Main responsibilities and activities In the Quality Compliance group, we are looking for a brilliant profile reporting to the Quality Compliance Manager with the following responsibilities and activities:
Perform Risk Assessment/Gap assessment using various tools. Inspection Readiness – support the team in preparing the Site to be ready for an Authority Inspection. Regulatory Inspections – regulatory inspections preparation, execution, and CAPA plan drafting. Execute and report Internal Audits and Quality Walk Around to guarantee site compliance to cGMP standards. Customer audit - preparation, execution, and CAPA plan drafting. Supplier – management of suppliers according to the internal procedure. Perform Investigations, CAPA & Deviation Review / Change Control - apply a structured methodology to investigation, change documentation. Track and report on status. Site Master File - Drafting and maintenance of a Site Master File (SMF). Training – Perform GMP training to site personnel and support the compliance team in new training initiatives. Quality Council - preparation of Site Quality Council. Requirements Education/experience:
Bachelor's degree in Chemistry, Pharmacy, Life Sciences, or closely related discipline is required. At least 3 years of work experience in Quality Assurance (quality compliance or system is preferred). Strong experience in drafting risk assessments using various tools (e.g., FMEA, etc.). Strong experience in QMS (DR, CAPA, Change Control). Experience in audit management (both internal audit and external from customer and/or from Regulatory Authority). Experience in Data Integrity application on Computer System is preferred. Skills:
Able to work with a high level of autonomy. Able to interact with employees, other managers, and cross-functional peers. Ability to work cross-functionally. Languages:
Italian, good command of English is a strong preference.

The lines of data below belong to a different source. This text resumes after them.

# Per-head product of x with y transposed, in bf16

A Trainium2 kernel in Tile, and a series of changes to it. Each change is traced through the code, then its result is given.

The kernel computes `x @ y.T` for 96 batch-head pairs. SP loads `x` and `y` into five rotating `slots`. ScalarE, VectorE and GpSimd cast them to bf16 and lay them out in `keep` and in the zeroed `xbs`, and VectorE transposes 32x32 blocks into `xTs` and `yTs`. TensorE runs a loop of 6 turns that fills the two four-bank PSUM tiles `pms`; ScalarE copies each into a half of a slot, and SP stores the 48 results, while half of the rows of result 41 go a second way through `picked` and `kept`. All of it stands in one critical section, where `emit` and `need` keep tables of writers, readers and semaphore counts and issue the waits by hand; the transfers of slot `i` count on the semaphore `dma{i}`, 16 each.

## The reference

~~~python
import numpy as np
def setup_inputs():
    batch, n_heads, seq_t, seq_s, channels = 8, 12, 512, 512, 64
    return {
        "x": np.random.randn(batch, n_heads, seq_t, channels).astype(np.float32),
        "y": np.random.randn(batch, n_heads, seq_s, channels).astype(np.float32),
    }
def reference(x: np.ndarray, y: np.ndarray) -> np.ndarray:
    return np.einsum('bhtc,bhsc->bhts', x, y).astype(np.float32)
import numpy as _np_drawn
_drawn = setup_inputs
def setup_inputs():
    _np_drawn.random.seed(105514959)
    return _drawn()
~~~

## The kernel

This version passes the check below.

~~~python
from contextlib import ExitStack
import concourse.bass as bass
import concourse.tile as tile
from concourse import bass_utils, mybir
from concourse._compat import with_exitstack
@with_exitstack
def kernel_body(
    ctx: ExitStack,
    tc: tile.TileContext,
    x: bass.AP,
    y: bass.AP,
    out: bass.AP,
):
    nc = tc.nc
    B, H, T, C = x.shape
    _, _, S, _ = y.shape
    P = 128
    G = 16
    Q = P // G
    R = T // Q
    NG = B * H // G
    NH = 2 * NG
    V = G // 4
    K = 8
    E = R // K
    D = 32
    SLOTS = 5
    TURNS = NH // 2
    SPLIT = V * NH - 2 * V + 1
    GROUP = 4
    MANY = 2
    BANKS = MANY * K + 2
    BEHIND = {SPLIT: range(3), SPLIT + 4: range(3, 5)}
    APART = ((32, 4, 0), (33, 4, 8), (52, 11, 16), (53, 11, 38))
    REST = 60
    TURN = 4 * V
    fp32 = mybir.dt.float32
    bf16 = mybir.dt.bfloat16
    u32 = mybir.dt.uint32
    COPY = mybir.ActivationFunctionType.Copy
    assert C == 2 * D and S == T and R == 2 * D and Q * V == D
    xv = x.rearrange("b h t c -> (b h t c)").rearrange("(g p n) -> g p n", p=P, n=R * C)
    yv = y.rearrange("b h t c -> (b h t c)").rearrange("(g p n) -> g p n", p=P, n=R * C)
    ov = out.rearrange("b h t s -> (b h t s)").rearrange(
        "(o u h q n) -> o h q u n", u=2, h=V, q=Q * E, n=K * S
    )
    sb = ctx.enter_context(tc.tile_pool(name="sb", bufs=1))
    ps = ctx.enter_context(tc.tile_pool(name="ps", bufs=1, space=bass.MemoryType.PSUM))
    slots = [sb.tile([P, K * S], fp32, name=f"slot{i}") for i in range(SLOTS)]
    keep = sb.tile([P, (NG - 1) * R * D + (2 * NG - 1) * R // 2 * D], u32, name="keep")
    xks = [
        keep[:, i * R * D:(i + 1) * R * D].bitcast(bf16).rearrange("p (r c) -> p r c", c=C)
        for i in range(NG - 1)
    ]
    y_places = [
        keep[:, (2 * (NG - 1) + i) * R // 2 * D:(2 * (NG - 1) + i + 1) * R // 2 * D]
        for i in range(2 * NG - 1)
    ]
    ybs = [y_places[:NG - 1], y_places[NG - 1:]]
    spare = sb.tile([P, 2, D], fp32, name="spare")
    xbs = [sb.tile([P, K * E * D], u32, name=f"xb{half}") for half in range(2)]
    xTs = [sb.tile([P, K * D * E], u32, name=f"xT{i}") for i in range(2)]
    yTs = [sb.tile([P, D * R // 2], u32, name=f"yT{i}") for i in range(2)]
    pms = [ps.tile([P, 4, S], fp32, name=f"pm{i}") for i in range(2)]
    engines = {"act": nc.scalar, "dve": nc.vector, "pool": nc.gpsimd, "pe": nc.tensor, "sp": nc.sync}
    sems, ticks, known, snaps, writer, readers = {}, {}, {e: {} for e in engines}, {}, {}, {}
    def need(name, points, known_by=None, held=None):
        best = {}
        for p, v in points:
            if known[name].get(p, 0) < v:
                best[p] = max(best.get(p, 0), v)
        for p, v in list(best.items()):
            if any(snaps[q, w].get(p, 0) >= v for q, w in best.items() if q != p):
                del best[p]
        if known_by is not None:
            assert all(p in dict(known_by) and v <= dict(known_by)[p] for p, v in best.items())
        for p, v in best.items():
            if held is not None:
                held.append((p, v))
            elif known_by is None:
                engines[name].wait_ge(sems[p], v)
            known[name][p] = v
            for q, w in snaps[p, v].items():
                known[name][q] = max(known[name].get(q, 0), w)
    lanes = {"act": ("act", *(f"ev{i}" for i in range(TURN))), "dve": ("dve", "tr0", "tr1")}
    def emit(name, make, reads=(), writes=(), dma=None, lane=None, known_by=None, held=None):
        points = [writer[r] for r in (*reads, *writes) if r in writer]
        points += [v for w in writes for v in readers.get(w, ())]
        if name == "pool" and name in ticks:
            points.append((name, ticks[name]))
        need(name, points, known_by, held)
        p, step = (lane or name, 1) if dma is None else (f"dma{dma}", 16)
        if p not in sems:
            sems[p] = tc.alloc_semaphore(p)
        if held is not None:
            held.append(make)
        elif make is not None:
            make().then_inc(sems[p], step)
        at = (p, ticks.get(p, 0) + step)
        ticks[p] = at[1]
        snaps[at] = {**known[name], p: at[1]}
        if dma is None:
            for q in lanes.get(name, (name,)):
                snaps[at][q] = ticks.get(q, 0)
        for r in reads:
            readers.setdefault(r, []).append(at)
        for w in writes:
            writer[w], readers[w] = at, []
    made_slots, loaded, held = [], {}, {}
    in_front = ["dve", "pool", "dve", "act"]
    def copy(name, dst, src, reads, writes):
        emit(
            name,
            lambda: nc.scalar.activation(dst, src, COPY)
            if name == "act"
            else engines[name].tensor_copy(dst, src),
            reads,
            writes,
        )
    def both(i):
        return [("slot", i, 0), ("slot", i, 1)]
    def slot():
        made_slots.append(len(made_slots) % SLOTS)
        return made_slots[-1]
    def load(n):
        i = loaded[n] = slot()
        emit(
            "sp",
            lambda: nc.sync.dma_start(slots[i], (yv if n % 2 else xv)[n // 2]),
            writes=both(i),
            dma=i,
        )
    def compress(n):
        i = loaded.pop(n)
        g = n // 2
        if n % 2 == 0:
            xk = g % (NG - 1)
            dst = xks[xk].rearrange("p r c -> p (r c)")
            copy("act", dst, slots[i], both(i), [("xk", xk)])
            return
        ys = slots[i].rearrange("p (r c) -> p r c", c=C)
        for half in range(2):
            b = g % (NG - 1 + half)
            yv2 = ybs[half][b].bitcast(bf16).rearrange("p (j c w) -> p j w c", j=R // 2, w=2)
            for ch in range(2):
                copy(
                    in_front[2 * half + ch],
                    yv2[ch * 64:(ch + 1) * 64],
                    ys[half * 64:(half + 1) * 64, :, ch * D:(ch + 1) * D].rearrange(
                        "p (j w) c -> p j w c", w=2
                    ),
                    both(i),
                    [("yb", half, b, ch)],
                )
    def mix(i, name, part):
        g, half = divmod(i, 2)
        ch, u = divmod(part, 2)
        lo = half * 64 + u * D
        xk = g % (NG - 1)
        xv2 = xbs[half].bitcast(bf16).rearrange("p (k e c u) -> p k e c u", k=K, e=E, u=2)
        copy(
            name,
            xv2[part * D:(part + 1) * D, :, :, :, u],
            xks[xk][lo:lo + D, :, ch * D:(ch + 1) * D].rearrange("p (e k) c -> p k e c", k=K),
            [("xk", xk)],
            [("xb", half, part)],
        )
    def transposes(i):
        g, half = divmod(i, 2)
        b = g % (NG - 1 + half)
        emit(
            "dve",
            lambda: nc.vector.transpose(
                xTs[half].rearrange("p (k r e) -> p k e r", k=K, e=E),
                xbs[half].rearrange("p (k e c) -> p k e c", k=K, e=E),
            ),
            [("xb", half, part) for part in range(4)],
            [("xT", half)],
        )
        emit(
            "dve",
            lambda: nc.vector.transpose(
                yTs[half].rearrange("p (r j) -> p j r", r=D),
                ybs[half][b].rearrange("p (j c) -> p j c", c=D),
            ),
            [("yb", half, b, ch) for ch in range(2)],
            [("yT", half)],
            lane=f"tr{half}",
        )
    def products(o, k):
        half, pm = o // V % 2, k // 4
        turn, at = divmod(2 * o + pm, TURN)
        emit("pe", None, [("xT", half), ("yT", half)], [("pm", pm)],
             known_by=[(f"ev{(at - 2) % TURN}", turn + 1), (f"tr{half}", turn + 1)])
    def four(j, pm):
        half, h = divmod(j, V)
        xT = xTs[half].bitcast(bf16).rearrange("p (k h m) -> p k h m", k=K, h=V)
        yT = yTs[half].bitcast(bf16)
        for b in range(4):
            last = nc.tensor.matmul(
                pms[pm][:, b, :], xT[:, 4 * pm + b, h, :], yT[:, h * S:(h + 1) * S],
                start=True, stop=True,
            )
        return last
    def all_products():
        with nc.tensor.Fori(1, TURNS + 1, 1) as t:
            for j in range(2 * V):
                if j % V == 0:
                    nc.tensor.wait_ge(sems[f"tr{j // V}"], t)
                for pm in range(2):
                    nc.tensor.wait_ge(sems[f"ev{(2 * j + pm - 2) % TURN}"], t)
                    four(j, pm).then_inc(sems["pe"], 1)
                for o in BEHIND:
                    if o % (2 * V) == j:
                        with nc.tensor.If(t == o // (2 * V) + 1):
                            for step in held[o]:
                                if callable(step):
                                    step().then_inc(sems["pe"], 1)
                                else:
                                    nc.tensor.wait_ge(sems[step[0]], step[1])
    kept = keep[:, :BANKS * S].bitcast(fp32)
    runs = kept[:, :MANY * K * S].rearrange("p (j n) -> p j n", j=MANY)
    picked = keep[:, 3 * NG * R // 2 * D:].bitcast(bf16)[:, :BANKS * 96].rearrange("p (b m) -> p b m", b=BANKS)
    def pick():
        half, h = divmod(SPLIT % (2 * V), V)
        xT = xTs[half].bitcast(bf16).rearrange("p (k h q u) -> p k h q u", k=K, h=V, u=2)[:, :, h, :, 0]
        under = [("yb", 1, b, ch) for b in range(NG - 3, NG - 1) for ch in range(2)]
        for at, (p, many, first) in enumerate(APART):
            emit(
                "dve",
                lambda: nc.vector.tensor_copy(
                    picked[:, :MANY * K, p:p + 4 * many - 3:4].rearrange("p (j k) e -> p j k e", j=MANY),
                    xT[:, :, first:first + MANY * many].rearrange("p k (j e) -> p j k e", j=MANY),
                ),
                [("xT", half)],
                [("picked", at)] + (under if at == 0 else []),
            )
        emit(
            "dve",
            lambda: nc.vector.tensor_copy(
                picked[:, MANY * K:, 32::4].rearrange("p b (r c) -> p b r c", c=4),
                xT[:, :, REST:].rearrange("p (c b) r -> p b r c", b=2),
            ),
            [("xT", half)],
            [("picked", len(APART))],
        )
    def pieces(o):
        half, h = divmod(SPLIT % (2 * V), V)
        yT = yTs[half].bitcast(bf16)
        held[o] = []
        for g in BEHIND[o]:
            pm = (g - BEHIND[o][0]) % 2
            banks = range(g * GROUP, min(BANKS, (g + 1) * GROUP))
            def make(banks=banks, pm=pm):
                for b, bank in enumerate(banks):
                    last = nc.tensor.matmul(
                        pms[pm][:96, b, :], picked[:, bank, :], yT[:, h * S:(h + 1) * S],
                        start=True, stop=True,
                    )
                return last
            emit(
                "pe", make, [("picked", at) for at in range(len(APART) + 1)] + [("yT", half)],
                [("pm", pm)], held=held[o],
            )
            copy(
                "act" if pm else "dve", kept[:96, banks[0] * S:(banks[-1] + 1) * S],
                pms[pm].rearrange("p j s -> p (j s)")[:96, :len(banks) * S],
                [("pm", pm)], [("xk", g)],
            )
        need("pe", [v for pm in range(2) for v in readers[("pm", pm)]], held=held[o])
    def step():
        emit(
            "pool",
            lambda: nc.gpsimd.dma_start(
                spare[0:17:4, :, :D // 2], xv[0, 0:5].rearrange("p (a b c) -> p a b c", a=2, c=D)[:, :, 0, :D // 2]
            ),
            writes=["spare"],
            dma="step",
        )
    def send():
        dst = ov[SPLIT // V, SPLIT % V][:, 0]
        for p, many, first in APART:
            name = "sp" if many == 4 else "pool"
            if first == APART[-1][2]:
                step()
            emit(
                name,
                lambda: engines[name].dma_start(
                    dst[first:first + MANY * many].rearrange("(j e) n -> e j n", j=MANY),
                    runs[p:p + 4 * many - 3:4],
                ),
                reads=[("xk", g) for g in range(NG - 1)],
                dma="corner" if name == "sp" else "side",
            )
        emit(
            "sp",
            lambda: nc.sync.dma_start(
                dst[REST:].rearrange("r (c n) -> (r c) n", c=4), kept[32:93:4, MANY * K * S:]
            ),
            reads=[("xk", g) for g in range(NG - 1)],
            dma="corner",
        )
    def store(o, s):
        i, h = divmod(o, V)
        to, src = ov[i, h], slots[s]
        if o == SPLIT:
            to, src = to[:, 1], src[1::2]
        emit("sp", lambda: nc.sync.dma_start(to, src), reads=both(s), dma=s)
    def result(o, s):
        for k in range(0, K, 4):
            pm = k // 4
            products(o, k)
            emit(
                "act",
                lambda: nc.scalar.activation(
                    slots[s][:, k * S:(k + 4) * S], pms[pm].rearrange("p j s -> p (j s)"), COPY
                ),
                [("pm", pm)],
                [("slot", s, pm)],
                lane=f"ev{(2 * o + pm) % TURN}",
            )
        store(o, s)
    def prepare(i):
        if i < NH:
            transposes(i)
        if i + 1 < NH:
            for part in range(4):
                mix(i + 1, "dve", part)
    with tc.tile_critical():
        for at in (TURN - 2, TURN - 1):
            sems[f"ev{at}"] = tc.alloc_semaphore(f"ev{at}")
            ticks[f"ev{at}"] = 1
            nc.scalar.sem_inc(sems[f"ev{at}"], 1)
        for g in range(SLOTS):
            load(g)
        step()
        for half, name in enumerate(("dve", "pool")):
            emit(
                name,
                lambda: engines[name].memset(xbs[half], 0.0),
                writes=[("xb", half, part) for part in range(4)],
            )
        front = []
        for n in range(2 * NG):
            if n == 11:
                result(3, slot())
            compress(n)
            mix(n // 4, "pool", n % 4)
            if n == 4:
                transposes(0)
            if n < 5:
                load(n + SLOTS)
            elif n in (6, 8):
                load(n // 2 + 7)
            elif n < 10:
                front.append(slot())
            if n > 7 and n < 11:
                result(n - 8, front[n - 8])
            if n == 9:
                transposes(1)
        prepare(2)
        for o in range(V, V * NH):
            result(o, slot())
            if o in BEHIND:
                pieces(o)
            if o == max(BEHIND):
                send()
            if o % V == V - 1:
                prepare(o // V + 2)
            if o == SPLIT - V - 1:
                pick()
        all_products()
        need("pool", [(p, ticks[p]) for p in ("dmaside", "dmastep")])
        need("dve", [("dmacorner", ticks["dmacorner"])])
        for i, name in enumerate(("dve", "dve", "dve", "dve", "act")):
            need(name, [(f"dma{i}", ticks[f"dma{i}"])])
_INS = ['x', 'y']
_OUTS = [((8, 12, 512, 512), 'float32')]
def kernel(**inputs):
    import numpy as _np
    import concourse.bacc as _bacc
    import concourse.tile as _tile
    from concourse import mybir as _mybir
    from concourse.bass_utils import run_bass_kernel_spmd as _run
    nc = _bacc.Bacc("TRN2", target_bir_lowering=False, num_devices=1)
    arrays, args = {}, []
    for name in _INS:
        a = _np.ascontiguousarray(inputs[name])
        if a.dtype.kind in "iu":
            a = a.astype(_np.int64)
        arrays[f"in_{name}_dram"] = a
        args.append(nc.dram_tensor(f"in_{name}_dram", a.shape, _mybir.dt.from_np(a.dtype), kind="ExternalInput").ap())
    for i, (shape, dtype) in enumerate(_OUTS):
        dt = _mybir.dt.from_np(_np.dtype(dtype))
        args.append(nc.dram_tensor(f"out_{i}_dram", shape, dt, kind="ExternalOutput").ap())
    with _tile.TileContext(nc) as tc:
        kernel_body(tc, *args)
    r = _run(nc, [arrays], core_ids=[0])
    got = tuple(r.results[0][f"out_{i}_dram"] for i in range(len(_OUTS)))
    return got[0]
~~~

What we offer? We take care of our employees, offering them various benefits, including:
Canteen Working flexibility for caregivers and parents Coffee Key Recognition Program Welfare Platform Health agreement with medical centers of excellence Flexible working environment (2 days home office per week) Highly inclusive and multicultural working environment Continuous learning and development programs (with full access to LinkedIn Learning!) Type of contract: maternity cover - 12 months
Location and working program Santhià (VC), from Monday to Friday
Teva's commitment to equal opportunities Teva is committed to equal opportunities in the world of work. Our global policy requires equal employment opportunities to be provided regardless of age, race, religion, health, identity, gender expression, protected categories, or any other legally recognized status that is entitled to protection under applicable laws.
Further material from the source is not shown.